在这个测试中,我需要使用现有的视频文件('media/testfiles/vid.mp4')并上传它,因为我需要在视频数据之后测试一些处理:这就是我重置MEDIA_ROOT使用的原因mkdtemp.

由于未上载文件,测试失败.在def put我views.py,当我打印时,request我得到<rest_framework.request.Request object at 0x10f25f048>,当我打印时,request.data我什么都没得到.但是如果我FileUploadParser在我的视图中删除并request = factory.put('file_upload/' + filename, {'filename': filename}, format="multipart")在我的测试中使用,我会<QueryDict: {'filename': ['vid']}>在打印时得到request.data.

所以我的结论是我生成的请求APIRequestFactory是不正确的.在FileUploadParser无法从中获取原始文件.

因此我的问题是:如何使用Django REST Framework的APIRequestFactory生成文件上传(测试)请求？
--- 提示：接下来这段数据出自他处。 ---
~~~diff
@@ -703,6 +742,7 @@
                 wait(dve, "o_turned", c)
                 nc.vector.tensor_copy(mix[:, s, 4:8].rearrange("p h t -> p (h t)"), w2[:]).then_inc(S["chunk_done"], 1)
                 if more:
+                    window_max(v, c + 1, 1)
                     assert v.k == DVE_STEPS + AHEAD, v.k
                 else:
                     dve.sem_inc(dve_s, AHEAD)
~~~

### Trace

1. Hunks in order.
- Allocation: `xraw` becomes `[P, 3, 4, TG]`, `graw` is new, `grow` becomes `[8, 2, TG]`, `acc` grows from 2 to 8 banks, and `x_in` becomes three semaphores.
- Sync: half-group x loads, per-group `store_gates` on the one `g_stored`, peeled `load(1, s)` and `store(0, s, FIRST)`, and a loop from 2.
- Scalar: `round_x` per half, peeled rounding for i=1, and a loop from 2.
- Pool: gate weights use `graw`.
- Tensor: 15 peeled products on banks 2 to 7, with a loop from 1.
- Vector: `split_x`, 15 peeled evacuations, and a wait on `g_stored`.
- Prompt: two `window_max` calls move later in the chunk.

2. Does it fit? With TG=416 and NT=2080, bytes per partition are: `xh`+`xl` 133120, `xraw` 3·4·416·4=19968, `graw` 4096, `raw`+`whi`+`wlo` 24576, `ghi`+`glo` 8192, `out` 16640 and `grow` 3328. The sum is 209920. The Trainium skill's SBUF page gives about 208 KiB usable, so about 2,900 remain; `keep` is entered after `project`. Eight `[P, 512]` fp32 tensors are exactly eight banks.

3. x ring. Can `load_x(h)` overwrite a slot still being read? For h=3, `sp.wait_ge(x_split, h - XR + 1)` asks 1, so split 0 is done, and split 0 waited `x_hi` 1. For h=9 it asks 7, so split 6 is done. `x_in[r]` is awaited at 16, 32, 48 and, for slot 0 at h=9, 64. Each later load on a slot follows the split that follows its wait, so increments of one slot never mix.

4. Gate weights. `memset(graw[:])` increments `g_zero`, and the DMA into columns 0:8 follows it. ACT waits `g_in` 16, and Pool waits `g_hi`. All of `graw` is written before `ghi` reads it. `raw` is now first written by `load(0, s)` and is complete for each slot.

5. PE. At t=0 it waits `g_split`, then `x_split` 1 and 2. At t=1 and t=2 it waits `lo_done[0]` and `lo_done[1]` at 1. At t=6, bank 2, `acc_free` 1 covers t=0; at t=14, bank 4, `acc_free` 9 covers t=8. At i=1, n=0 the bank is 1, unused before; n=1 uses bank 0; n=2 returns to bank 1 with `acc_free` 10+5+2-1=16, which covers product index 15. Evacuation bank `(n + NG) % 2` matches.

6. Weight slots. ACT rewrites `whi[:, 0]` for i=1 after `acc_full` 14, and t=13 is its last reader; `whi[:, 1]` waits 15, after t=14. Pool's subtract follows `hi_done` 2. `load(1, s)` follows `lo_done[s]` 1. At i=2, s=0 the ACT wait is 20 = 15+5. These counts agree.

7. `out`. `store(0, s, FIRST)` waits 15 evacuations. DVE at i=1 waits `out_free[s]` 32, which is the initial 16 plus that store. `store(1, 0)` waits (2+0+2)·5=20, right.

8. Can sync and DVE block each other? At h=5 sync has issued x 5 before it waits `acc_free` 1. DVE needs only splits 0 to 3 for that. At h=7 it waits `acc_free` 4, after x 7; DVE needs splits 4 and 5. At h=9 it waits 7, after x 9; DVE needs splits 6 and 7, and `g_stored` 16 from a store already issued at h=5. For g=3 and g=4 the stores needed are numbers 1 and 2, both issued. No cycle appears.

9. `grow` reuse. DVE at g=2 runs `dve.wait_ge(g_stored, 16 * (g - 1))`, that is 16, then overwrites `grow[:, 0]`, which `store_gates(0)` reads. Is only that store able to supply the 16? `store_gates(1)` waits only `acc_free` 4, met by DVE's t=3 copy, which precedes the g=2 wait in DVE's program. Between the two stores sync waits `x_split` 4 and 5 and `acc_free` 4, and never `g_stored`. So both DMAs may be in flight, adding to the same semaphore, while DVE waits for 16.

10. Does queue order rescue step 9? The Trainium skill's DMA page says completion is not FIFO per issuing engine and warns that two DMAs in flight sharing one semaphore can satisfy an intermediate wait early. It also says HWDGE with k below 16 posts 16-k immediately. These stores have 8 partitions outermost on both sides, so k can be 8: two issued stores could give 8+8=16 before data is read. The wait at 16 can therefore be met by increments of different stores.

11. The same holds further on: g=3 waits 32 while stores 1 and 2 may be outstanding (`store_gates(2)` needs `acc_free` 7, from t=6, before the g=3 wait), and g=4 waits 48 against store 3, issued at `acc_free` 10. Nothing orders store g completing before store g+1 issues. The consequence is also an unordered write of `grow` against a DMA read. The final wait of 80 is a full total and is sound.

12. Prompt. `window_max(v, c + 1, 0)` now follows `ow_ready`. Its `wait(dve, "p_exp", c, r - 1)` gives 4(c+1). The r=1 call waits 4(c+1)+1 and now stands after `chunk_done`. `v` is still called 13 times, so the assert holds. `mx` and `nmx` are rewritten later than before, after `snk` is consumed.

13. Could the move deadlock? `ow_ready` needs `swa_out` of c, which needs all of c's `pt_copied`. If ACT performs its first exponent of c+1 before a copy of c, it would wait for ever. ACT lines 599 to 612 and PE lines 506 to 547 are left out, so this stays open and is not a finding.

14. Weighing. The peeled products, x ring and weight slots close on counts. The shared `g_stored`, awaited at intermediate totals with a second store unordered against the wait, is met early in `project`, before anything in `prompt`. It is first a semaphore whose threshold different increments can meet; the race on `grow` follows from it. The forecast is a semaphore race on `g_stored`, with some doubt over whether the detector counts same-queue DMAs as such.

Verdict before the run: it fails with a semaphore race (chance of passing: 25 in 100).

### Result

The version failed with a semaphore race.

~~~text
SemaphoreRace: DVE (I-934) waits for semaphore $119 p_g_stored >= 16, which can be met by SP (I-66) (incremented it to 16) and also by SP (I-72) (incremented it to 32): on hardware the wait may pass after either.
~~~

有几个人在SO上提出了与此问题相近的问题,但我对提议的答案没有成功.

任何有关此事的帮助将不胜感激!

Answer 1

现在好了!从APIRequestFactory切换到APIClient,我设法让我的测试运行.

我的新test.py:

import os
import tempfile
from django.conf import settings
from django.core.files import File
from django.core.files.uploadedfile import SimpleUploadedFile
from django.urls import reverse
from rest_framework.test import APITestCase, APIClient
from django.contrib.auth.models import User

class UploadVideoTestCase(APITestCase):
    def setUp(self):
        settings.MEDIA_ROOT = tempfile.mkdtemp()
        User.objects.create_user('michel')

    def test_video_uploaded(self):
        """Video uploaded"""
        filename = 'vid'
        file = File(open('media/testfiles/vid.mp4', 'rb'))
        uploaded_file = SimpleUploadedFile(filename, file.read(),
            content_type='multipart/form-data')
        client = APIClient()
        user = User.objects.get(username='michel')
        client.force_authenticate(user=user)
        url = reverse('file_upload:upload_view', kwargs={'filename': filename})
        client.put(url, {'file': uploaded_file}, format='multipart')
        dir_name = settings.MEDIA_ROOT + '/scene/' + filename + '/cam1'
        new_filename = 'orig.mp4'
        file_path = os.path.join(dir_name, new_filename)
        self.assertTrue(os.path.exists(file_path))